▶ **EXERCISE DETAILS**
Write out every record below exactly as it appears.
======== PROVIDED DATA ========
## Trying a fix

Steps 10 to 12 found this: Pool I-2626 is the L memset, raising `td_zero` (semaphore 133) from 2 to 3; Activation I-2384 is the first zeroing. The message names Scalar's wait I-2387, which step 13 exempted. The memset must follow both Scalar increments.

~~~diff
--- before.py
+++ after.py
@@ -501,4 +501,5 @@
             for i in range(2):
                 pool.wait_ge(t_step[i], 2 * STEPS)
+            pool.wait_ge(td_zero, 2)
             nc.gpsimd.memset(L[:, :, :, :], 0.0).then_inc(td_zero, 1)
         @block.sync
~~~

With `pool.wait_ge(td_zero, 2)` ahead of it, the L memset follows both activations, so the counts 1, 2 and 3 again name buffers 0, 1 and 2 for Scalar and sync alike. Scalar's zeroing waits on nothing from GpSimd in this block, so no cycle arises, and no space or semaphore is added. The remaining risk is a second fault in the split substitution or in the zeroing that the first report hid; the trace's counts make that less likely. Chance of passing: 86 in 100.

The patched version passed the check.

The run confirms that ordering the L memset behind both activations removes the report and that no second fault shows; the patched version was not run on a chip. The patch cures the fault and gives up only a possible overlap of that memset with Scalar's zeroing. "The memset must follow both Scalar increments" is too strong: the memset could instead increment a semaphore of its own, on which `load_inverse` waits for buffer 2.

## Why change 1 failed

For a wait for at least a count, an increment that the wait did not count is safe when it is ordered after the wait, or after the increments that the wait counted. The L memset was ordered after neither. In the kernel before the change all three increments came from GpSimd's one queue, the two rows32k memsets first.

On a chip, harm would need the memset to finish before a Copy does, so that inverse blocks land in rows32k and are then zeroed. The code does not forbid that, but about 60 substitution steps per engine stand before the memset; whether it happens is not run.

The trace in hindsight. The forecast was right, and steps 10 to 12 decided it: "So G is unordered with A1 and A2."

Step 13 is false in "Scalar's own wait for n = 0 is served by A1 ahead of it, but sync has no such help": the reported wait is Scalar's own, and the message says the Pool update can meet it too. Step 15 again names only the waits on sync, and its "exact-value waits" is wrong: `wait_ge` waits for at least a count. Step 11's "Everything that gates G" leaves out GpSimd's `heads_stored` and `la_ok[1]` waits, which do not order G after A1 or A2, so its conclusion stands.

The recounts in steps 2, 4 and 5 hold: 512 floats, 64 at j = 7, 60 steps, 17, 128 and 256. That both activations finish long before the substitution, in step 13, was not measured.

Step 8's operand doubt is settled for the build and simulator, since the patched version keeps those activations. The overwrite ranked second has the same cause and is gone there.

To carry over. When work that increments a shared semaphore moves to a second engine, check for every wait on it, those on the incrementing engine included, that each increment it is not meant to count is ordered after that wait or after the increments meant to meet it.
========
▶ **RESULT OF THIS EXERCISE**
## Trying a fix

Steps 10 to 12 found this: Pool I-2626 is the L memset, raising `td_zero` (semaphore 133) from 2 to 3; Activation I-2384 is the first zeroing. The message names Scalar's wait I-2387, which step 13 exempted. The memset must follow both Scalar increments.

~~~diff
--- before.py
+++ after.py
@@ -501,4 +501,5 @@
             for i in range(2):
                 pool.wait_ge(t_step[i], 2 * STEPS)
+            pool.wait_ge(td_zero, 2)
             nc.gpsimd.memset(L[:, :, :, :], 0.0).then_inc(td_zero, 1)
         @block.sync
~~~

With `pool.wait_ge(td_zero, 2)` ahead of it, the L memset follows both activations, so the counts 1, 2 and 3 again name buffers 0, 1 and 2 for Scalar and sync alike. Scalar's zeroing waits on nothing from GpSimd in this block, so no cycle arises, and no space or semaphore is added. The remaining risk is a second fault in the split substitution or in the zeroing that the first report hid; the trace's counts make that less likely. Chance of passing: 86 in 100.

The patched version passed the check.

The run confirms that ordering the L memset behind both activations removes the report and that no second fault shows; the patched version was not run on a chip. The patch cures the fault and gives up only a possible overlap of that memset with Scalar's zeroing. "The memset must follow both Scalar increments" is too strong: the memset could instead increment a semaphore of its own, on which `load_inverse` waits for buffer 2.

## Why change 1 failed

For a wait for at least a count, an increment that the wait did not count is safe when it is ordered after the wait, or after the increments that the wait counted. The L memset was ordered after neither. In the kernel before the change all three increments came from GpSimd's one queue, the two rows32k memsets first.

On a chip, harm would need the memset to finish before a Copy does, so that inverse blocks land in rows32k and are then zeroed. The code does not forbid that, but about 60 substitution steps per engine stand before the memset; whether it happens is not run.

The trace in hindsight. The forecast was right, and steps 10 to 12 decided it: "So G is unordered with A1 and A2."

Step 13 is false in "Scalar's own wait for n = 0 is served by A1 ahead of it, but sync has no such help": the reported wait is Scalar's own, and the message says the Pool update can meet it too. Step 15 again names only the waits on sync, and its "exact-value waits" is wrong: `wait_ge` waits for at least a count. Step 11's "Everything that gates G" leaves out GpSimd's `heads_stored` and `la_ok[1]` waits, which do not order G after A1 or A2, so its conclusion stands.

The recounts in steps 2, 4 and 5 hold: 512 floats, 64 at j = 7, 60 steps, 17, 128 and 256. That both activations finish long before the substitution, in step 13, was not measured.

Step 8's operand doubt is settled for the build and simulator, since the patched version keeps those activations. The overwrite ranked second has the same cause and is gone there.

To carry over. When work that increments a shared semaphore moves to a second engine, check for every wait on it, those on the incrementing engine included, that each increment it is not meant to count is ordered after that wait or after the increments meant to meet it.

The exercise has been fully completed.